News/Research

Announcing our 2017-2018 Faculty Seed Grant Recipients

13 Apr, 2017

Announcing our 2017-2018 Faculty Seed Grant Recipients

This year the Berkeley Center for New Media was thrilled to support four junior faculty in their scholarship through seed grants that will help catalyze their research in new media. From practices as diverse as Art Practice, Architecture, and Film and Media, we are excited to congratulate these amazing scholars!

Andrew Atwood

New Apps for New Audiences will further Andrew's previous work and research on interactive app designs as way to engage and attract new audiences to architecture. Within the spirit of this accessibility and freedom, this research grant would support the development of an app that builds on my ongoing research into Accessory Dwelling Unit (ADU) design. This grant will aid the production of an interactive mobile tool that enables people to consider the possibilities of adding housing to their existing home, like a traditional ADU, but additionally will allow people to speculate on small scale housing solutions in other open spaces that have not yet been considered by planning institutions or developers. In this way, the app enables everyone, practitioners and the public alike, to rethink our preconceived notions about zoning and challenge us to think small on a big scale.

Asma Kazmi

Cranes and Cube: Architecture, built and unbuilt is a multifaceted new media art/architecture project. The aim of this project is to map the radically changing sites and topographies of Saudi Arabia. It surveys the political force fields of idealism and grandeur of the real estate boom in the region, which is in dialogue with cycles of change and transformation of preexisting structures and localities.
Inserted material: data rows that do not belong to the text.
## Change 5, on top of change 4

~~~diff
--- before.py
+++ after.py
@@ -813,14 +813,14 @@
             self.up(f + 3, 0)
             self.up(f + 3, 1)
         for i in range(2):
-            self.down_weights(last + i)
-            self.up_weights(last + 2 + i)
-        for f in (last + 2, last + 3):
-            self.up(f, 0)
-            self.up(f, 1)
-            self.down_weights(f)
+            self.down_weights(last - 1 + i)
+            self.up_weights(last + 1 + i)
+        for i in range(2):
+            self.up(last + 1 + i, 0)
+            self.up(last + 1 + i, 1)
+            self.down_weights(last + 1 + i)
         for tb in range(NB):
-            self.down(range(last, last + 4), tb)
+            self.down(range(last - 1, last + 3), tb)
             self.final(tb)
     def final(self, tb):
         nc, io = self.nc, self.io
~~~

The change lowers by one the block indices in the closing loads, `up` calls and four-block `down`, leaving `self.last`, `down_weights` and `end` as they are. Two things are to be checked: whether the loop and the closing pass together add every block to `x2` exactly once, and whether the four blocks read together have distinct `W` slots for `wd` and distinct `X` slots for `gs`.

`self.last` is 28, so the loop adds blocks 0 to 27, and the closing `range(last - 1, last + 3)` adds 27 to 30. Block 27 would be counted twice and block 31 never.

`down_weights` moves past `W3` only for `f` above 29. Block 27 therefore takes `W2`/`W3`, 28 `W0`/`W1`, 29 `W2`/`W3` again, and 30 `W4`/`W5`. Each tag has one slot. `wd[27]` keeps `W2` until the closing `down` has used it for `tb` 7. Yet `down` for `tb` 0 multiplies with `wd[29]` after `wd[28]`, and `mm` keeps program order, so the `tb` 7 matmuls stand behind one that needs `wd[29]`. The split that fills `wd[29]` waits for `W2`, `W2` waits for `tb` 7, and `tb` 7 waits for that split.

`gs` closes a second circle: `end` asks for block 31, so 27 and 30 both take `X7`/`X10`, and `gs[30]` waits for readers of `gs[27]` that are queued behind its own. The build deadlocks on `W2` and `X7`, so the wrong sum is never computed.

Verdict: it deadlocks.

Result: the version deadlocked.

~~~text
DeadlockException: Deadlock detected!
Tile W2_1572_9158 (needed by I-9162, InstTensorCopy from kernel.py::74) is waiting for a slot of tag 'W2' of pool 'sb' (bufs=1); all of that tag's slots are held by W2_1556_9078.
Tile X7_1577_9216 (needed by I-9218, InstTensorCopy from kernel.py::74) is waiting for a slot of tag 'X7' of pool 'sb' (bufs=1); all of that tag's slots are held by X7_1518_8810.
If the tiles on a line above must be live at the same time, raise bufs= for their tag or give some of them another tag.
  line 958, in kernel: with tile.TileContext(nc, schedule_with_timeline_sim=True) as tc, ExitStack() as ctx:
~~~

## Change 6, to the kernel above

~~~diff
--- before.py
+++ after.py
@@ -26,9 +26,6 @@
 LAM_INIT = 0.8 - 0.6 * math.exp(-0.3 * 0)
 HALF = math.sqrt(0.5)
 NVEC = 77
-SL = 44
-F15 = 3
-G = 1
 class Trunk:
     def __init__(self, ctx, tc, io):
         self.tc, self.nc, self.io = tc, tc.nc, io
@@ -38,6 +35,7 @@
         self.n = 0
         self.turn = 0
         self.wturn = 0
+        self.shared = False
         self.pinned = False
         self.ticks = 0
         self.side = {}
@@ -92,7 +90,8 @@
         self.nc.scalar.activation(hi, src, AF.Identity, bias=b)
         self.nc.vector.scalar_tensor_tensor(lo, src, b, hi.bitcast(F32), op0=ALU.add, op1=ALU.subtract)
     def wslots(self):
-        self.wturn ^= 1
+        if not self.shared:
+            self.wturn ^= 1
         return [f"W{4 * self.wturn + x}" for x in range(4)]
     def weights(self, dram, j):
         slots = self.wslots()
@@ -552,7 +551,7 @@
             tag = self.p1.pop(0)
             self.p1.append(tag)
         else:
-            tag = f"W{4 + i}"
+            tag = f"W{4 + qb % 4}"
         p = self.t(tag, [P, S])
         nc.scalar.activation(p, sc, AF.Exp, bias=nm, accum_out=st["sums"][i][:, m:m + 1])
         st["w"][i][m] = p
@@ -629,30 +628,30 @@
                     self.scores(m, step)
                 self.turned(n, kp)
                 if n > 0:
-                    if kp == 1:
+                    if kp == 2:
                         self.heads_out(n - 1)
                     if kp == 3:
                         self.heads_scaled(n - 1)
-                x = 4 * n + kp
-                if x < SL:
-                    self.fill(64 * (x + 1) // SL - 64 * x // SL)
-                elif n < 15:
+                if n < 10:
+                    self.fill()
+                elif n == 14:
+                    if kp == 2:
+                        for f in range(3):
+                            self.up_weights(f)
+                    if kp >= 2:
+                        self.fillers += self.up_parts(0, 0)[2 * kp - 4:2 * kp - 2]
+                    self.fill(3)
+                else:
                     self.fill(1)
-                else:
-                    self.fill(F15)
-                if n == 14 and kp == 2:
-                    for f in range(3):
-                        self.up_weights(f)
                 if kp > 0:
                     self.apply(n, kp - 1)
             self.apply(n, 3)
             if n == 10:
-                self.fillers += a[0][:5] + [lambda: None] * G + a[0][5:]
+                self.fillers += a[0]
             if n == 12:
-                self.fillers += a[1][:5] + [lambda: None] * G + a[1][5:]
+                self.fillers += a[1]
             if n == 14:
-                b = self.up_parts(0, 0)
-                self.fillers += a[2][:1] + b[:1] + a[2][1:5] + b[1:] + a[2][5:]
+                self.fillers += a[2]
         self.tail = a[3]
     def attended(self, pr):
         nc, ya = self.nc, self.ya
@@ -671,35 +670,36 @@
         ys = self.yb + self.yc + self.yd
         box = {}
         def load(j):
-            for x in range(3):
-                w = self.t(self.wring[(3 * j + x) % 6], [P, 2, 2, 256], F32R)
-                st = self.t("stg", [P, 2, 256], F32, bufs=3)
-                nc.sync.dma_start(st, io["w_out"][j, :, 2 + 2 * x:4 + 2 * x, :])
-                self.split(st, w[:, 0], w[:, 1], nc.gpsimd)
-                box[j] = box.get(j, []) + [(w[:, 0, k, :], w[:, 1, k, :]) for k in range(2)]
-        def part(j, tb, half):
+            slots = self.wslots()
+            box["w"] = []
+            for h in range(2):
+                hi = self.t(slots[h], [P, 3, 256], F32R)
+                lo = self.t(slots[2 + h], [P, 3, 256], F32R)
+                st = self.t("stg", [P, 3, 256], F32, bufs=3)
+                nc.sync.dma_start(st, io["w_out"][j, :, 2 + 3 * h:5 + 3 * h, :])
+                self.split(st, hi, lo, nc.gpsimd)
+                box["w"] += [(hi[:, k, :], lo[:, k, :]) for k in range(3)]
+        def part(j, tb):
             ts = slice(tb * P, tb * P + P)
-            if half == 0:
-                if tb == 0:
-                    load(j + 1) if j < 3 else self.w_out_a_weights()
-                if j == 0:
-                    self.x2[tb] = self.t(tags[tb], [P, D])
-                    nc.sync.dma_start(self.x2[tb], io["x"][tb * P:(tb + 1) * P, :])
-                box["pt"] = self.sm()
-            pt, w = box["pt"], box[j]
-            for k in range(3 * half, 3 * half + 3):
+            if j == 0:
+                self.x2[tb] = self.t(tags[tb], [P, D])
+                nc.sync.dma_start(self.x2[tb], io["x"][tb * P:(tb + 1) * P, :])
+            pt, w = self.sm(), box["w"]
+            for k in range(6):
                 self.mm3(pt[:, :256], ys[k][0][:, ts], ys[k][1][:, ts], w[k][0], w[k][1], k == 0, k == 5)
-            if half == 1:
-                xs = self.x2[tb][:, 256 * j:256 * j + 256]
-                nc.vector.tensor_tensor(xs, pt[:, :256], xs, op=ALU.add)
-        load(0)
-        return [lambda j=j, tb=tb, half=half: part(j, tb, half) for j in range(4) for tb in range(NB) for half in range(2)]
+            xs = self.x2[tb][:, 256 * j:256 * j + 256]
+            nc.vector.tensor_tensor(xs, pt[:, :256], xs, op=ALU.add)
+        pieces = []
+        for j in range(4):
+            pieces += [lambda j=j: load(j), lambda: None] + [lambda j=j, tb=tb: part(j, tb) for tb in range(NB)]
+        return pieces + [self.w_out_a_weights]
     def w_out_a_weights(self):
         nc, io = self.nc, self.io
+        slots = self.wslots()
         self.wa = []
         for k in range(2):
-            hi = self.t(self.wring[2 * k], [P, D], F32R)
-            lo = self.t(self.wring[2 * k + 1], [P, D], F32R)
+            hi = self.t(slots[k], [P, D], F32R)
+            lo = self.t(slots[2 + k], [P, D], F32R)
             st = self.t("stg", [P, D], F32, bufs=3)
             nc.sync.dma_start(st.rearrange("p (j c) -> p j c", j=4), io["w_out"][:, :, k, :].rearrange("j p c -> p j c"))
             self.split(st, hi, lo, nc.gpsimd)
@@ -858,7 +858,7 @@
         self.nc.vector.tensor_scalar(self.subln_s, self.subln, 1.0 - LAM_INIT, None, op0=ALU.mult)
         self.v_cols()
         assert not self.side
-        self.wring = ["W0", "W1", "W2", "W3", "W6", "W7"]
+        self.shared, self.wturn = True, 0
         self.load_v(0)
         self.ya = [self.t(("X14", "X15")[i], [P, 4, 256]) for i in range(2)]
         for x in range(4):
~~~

This project aims to analyze the interminable currents of buildings--built and unbuilt--and the histories, desires, and concurrent contexts that inform this process. Asma will lead a research trip, along with 2 graduate students, to film, document, and re/present the current state of the sites and locations that Al-Hariri-Rifai, a Syrian American artist, traveler, architect, teacher, and writer, drew. The final outcome of this investigation will be an art exhibit which will interweave Wahbi al-Hariri-Rifai’s drawings with a critical juxtaposition of new media objects and documents collected and made during this trip, particularly through immersive technologies such as AR/VR.

Neyran Turan

New Cadavre Exquis: Matter, Debris, and Ruins aims to build unconventional linkages between architecture, digital media, and geology. It positions certain problems brought by climate change and the Anthropocene, such as materiality, obsolescence, and waste in architectural terms. Inherent in the premise of the project is the proposition of a new conception of architecture’s engagement with the wider world through a specific focus on design’s capacity to impact planetary imagination. This is an extension of Neyran's previous project on architectural materiality, which from the recalcitrance of a particular raw matter and its extraction from a specific geographic location, to its processing, transportation, and construction into a desired finished effect in a building, to its maintenance, demolition and waste, aims to open future dialogues in relation to the spatial and temporal long-span of architectural materiality.

Damon Young

After the Private Self asks the question: is the self of Rousseau’s Confessions the same as the self of the twenty-first century digital selfie? To what extent is subjectivity bound up in the apparatuses of its technical mediation? In the eighteenth and nineteenth centuries, a "modern individual" took shape through the relatively new forms of the novel and the autobiography. That modern individual, writes Dipesh Chakrabarty in Provincializing Europe, is “supposed to have an interiorized ‘private’ self that pours out incessantly in diaries, letters, autobiographies, novels, and, of course, in what we say to our analysts.” In this project, I ask in what way this “private self" survives into the twenty-first century, when novels and autobiographies have ceded their position as “cultural dominant” to new media modes and platforms, and when psychoanalysis has ceded its own position of cultural dominance to cognitive behavioral therapy and other data-based and empirical methods.